Founded over forty years ago by Ivo Watts-Russell and Peter Kent, 4AD is easily one of the most iconic record labels operating today. From The Pixies to Big Thief, it’s impossible to imagine today’s musical landscape without the artists they championed. Despite its deep and varied discography, in my mind the label is synonymous with two things: its distinctive visual aesthetic and atmospheric, otherworldly sounds. Luster, the latest release from Irish musician Maria Somerville, feels right at home as the label’s most recent release. It’s an album that calls back to 4AD’s roots, acting as both a primer on and evolution of dream pop.
Listening to Luster literally feels like a walk through dream pop history. The echoing vocals and languid synthesizers of “Up” call back to the dreamscapes of Angelo Badalamenti and Julee Cruise. “Halo” could easily be a Grouper outtake circa Dragging a Dead Deer Up A Hill. Other names flashed through my head throughout repeated listens: former labelmates like Cocteau Twins and Red House Painters, shoegaze legends like My Bloody Valentine, modern day chanteuses like Jessica Pratt. Its a succinct synthesis of the genre, summarizing forty years of innovations in forty minutes.

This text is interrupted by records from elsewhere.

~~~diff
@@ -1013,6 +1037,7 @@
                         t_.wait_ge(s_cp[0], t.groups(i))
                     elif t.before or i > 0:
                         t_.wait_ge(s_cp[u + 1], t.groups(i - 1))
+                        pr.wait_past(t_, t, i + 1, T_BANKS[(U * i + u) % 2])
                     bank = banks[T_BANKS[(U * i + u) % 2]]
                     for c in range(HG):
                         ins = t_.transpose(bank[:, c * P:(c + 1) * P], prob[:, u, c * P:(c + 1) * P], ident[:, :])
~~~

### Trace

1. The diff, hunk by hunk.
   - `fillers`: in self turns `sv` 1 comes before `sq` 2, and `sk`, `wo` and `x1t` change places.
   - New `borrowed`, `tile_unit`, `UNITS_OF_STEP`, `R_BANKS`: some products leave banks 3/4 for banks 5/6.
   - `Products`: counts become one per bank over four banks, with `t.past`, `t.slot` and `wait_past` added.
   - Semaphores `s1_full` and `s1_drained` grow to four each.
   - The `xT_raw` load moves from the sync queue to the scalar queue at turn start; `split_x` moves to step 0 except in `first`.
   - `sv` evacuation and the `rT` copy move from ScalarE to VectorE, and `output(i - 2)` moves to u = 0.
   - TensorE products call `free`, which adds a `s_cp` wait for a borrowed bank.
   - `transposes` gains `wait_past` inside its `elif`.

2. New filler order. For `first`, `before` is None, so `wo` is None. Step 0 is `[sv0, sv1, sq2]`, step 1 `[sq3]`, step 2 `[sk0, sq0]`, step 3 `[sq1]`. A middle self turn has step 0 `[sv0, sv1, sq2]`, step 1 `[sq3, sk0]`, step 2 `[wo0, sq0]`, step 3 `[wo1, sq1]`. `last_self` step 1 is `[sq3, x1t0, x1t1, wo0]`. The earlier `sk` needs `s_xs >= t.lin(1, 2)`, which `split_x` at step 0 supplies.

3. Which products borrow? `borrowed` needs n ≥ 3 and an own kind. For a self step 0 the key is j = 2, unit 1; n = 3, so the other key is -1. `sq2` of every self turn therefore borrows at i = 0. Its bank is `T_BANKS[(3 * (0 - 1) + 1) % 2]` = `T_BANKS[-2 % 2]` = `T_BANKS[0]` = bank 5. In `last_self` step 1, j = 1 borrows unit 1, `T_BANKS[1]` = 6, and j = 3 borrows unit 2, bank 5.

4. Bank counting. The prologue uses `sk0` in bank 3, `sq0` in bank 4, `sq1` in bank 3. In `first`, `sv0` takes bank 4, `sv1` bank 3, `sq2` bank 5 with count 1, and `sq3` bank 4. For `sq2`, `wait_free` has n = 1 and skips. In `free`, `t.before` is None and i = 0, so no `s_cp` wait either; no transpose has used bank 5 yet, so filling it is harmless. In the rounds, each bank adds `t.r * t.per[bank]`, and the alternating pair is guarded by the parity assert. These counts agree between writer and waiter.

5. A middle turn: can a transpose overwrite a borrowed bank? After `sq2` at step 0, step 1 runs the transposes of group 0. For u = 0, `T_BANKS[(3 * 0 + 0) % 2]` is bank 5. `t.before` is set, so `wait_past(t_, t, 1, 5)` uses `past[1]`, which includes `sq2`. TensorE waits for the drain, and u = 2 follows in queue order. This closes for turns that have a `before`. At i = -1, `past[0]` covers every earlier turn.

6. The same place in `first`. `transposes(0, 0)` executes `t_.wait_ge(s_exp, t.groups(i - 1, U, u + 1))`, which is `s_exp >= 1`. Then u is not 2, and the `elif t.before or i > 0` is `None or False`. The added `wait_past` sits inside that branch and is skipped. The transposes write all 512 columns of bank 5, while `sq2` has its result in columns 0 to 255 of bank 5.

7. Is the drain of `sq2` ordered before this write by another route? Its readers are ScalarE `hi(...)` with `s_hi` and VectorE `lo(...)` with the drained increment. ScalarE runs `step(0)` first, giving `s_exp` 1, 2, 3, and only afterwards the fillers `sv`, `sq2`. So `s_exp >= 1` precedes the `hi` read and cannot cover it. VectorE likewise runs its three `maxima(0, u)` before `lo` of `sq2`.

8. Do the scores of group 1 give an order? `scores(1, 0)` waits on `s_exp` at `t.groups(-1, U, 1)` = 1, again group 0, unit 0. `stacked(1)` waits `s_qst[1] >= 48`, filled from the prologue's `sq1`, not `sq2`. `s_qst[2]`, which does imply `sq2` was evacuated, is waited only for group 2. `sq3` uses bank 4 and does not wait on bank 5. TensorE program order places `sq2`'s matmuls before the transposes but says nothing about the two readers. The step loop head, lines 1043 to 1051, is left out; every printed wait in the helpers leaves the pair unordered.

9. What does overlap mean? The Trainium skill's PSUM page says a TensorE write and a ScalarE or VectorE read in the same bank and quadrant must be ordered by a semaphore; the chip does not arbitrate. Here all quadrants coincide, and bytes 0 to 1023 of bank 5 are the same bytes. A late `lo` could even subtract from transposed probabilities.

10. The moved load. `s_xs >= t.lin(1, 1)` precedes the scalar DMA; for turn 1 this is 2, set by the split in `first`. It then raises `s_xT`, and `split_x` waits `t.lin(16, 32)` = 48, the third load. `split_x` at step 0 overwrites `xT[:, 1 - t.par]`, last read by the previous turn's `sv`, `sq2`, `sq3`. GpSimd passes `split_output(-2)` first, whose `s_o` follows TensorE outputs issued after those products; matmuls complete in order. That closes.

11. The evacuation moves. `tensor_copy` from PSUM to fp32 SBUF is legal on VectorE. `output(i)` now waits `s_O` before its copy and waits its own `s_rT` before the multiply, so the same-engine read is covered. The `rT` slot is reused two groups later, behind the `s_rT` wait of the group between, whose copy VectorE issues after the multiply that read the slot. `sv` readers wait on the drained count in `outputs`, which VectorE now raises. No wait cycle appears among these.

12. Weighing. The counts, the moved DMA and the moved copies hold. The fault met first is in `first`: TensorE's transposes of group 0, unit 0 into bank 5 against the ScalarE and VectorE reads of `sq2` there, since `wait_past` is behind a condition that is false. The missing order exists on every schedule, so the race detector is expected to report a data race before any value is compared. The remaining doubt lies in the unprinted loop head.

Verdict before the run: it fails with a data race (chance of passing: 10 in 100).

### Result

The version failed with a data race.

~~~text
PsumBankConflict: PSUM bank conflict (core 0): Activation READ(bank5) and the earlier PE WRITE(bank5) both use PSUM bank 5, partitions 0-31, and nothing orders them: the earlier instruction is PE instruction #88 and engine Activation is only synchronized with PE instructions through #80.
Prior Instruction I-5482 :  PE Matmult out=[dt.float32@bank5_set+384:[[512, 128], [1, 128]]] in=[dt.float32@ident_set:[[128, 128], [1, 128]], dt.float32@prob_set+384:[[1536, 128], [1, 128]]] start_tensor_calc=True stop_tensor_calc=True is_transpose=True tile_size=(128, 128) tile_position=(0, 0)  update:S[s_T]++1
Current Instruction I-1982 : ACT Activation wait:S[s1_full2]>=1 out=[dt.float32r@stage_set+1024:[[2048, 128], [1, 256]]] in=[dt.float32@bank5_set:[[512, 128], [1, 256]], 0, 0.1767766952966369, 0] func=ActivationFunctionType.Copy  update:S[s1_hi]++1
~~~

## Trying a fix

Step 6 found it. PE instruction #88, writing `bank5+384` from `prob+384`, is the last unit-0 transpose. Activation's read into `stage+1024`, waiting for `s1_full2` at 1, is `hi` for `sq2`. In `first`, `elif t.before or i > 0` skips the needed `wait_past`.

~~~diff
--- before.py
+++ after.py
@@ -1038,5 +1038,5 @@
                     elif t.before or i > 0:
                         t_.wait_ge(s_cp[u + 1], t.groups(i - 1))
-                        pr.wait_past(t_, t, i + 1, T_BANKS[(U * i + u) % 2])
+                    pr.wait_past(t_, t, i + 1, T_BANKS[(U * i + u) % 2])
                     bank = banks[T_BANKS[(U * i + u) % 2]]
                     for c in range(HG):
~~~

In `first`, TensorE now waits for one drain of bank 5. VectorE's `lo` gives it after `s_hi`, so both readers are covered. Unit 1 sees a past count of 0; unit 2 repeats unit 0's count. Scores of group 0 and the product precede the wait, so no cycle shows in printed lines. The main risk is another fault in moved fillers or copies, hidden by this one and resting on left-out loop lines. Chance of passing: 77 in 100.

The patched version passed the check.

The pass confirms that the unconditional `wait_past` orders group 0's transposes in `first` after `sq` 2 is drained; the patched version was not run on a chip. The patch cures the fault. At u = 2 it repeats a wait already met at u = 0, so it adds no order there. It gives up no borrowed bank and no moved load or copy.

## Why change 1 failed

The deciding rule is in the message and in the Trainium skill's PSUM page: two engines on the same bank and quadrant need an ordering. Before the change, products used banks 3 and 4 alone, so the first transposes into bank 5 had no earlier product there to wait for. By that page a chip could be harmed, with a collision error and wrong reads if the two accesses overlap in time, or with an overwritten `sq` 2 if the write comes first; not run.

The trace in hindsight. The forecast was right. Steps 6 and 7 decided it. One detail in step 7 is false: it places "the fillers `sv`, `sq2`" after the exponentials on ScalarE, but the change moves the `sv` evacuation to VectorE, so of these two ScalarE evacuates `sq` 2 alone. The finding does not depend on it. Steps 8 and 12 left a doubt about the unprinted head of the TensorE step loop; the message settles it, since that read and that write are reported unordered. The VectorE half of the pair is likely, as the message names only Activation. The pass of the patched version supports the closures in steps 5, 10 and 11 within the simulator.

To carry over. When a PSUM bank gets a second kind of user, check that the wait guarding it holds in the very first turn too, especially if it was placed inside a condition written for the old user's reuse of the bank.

Somerville began writing Luster after moving home to Connemara, an area on the west coast of Ireland. The landscapes of the region, both physical and psychic, loom large throughout the album. Sometimes they impose themselves literally; although her voice often barely peeks through the instrumentation around it, many of the lyrics you catch reference open skies, bodies of water, even dirt. But this deeply rooted sense of place also feels embedded into the fiber of these songs. Chirping birds greet you in the album’s opening seconds. At various times I can almost feel dew on the ground in the early morning, mist swirling around me on a bluff, the sun hitting my on the face as the clouds clear. This deeply rooted sense of place elevates her music above a mere genre exercise; even at its most referential moments, that specificity shapes it into something all its own.